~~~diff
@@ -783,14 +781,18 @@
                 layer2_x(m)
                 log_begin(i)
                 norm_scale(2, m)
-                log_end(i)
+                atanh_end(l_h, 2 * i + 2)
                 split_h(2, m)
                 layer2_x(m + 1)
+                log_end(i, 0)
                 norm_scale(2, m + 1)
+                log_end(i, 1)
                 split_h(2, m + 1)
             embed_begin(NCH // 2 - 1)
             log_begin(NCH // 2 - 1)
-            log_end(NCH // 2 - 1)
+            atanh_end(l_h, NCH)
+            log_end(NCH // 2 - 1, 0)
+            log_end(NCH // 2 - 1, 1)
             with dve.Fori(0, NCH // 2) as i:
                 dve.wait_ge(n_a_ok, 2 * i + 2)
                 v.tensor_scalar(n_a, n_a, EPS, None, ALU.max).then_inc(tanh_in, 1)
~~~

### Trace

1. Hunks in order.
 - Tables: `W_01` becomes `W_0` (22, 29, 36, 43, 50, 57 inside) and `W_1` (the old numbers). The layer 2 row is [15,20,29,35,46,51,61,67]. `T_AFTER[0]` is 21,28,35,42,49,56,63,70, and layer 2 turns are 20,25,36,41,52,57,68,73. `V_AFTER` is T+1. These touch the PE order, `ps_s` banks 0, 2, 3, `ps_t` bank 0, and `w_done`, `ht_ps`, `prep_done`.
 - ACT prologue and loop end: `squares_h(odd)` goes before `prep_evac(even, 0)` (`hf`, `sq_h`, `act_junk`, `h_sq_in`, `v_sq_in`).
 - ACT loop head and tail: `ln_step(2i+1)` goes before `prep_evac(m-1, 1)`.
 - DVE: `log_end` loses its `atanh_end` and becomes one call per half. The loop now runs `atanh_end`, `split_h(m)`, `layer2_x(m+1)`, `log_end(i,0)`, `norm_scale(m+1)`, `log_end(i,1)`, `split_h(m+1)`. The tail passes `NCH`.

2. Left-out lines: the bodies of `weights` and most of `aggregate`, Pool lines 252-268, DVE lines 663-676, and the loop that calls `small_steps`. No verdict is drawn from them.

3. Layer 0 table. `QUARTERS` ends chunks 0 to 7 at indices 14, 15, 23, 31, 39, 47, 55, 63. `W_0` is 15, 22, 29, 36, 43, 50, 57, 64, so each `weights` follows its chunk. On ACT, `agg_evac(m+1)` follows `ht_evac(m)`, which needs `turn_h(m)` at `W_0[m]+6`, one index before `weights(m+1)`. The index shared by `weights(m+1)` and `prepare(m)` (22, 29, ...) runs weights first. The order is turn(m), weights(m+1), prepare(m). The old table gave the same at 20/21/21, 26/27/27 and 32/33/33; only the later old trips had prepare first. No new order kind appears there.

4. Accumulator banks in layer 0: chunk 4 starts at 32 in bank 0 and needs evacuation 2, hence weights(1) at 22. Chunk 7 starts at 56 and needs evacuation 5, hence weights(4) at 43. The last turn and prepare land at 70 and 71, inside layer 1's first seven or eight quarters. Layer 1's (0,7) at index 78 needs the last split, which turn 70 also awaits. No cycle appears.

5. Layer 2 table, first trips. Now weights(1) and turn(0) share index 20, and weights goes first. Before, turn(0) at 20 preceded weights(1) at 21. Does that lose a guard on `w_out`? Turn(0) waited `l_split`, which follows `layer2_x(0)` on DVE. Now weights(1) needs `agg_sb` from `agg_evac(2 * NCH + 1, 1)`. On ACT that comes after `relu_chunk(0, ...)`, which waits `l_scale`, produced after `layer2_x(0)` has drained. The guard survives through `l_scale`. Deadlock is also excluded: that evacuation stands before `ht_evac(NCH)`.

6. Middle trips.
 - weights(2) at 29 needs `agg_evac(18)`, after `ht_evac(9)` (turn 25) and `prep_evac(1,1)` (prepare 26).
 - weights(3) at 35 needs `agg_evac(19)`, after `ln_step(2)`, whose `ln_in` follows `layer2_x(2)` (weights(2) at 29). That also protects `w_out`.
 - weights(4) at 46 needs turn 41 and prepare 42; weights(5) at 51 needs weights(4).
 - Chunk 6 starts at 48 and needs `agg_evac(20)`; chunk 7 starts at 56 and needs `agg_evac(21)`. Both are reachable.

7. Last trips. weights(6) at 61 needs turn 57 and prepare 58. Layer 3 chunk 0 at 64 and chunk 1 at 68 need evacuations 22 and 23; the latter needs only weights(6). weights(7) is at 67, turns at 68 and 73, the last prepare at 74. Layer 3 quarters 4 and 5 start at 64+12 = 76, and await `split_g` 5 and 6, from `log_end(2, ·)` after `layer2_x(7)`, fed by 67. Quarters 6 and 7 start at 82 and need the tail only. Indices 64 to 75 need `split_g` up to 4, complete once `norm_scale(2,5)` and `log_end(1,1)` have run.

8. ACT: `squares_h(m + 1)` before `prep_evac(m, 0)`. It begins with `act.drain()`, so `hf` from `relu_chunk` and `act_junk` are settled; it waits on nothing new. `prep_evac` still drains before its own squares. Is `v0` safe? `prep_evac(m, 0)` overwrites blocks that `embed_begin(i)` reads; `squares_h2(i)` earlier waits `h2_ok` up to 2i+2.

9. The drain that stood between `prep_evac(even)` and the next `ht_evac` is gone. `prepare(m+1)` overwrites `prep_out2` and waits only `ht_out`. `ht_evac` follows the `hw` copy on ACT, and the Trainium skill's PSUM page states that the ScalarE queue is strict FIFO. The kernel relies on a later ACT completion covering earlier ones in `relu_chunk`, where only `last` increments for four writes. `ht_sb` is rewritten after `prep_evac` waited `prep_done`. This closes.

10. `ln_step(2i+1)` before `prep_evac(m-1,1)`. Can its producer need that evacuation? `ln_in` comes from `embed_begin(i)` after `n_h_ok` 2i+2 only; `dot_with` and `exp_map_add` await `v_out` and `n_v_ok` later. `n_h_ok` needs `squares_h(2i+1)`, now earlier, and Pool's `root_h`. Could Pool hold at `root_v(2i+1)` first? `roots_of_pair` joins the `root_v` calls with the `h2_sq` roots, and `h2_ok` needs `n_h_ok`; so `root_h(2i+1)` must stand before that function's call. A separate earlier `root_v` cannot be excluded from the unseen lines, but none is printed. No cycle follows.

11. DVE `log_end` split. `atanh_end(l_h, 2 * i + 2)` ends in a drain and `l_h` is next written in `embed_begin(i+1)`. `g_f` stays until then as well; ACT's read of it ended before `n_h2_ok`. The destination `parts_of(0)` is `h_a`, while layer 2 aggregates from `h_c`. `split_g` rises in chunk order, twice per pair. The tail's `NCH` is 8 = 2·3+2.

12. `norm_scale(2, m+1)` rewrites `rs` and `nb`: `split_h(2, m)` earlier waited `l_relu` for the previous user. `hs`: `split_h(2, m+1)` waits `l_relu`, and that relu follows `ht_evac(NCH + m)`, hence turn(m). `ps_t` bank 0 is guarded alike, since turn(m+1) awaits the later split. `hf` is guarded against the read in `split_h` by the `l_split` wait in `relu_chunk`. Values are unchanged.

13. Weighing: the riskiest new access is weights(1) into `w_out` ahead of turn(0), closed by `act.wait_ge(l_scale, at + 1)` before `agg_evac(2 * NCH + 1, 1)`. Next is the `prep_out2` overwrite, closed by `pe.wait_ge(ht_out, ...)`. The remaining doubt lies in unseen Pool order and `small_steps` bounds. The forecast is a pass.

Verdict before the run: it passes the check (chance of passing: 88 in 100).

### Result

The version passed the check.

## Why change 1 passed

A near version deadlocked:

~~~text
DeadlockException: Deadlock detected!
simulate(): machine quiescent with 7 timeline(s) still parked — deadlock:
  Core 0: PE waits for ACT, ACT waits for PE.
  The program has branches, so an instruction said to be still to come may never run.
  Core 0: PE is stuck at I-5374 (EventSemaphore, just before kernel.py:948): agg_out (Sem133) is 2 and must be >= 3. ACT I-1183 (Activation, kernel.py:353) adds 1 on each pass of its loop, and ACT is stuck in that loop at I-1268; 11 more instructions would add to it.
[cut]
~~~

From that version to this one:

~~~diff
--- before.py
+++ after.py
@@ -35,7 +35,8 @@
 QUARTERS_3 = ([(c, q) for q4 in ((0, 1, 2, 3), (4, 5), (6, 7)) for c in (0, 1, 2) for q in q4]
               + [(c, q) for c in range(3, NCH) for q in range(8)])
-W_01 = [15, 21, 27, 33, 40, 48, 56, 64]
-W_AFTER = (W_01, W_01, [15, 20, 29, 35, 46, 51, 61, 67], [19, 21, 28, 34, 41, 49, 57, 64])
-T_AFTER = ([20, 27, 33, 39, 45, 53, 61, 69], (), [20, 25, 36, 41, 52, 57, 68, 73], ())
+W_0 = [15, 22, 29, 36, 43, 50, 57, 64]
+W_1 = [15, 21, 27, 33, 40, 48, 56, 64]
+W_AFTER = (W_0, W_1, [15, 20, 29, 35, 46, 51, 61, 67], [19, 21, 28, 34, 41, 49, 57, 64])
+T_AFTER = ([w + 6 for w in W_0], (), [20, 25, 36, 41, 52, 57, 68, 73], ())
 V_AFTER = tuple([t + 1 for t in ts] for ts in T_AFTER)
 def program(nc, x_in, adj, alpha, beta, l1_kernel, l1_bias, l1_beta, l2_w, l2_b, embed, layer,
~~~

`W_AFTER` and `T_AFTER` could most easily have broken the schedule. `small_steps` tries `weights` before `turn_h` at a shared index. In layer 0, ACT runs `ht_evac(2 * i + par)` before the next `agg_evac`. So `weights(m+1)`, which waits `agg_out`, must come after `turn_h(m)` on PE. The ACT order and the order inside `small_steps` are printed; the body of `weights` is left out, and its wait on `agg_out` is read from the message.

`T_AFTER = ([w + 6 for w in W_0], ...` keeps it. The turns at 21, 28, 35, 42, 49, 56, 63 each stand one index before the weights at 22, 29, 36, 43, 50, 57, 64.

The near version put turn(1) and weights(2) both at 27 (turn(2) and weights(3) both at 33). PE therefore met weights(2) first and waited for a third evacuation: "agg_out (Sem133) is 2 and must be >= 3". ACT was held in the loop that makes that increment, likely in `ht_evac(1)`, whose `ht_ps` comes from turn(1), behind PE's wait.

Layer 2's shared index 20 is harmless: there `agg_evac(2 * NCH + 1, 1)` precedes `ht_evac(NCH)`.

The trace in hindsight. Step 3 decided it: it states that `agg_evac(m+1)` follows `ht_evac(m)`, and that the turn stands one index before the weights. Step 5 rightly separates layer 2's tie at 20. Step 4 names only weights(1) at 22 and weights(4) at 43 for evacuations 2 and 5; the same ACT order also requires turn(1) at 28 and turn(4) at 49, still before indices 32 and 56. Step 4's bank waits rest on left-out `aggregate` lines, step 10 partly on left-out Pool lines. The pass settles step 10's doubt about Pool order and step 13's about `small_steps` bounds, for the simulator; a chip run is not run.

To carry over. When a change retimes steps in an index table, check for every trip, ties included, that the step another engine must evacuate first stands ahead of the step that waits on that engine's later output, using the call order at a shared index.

Problem to solve: In your reply, restate exactly the lines from the start of the records above through the line holding "- ACT loop head", including both, and nothing else.

Response to this exercise:
~~~diff
@@ -783,14 +781,18 @@
                 layer2_x(m)
                 log_begin(i)
                 norm_scale(2, m)
-                log_end(i)
+                atanh_end(l_h, 2 * i + 2)
                 split_h(2, m)
                 layer2_x(m + 1)
+                log_end(i, 0)
                 norm_scale(2, m + 1)
+                log_end(i, 1)
                 split_h(2, m + 1)
             embed_begin(NCH // 2 - 1)
             log_begin(NCH // 2 - 1)
-            log_end(NCH // 2 - 1)
+            atanh_end(l_h, NCH)
+            log_end(NCH // 2 - 1, 0)
+            log_end(NCH // 2 - 1, 1)
             with dve.Fori(0, NCH // 2) as i:
                 dve.wait_ge(n_a_ok, 2 * i + 2)
                 v.tensor_scalar(n_a, n_a, EPS, None, ALU.max).then_inc(tanh_in, 1)
~~~

### Trace

1. Hunks in order.
 - Tables: `W_01` becomes `W_0` (22, 29, 36, 43, 50, 57 inside) and `W_1` (the old numbers). The layer 2 row is [15,20,29,35,46,51,61,67]. `T_AFTER[0]` is 21,28,35,42,49,56,63,70, and layer 2 turns are 20,25,36,41,52,57,68,73. `V_AFTER` is T+1. These touch the PE order, `ps_s` banks 0, 2, 3, `ps_t` bank 0, and `w_done`, `ht_ps`, `prep_done`.
 - ACT prologue and loop end: `squares_h(odd)` goes before `prep_evac(even, 0)` (`hf`, `sq_h`, `act_junk`, `h_sq_in`, `v_sq_in`).
 - ACT loop head and tail: `ln_step(2i+1)` goes before `prep_evac(m-1, 1)`.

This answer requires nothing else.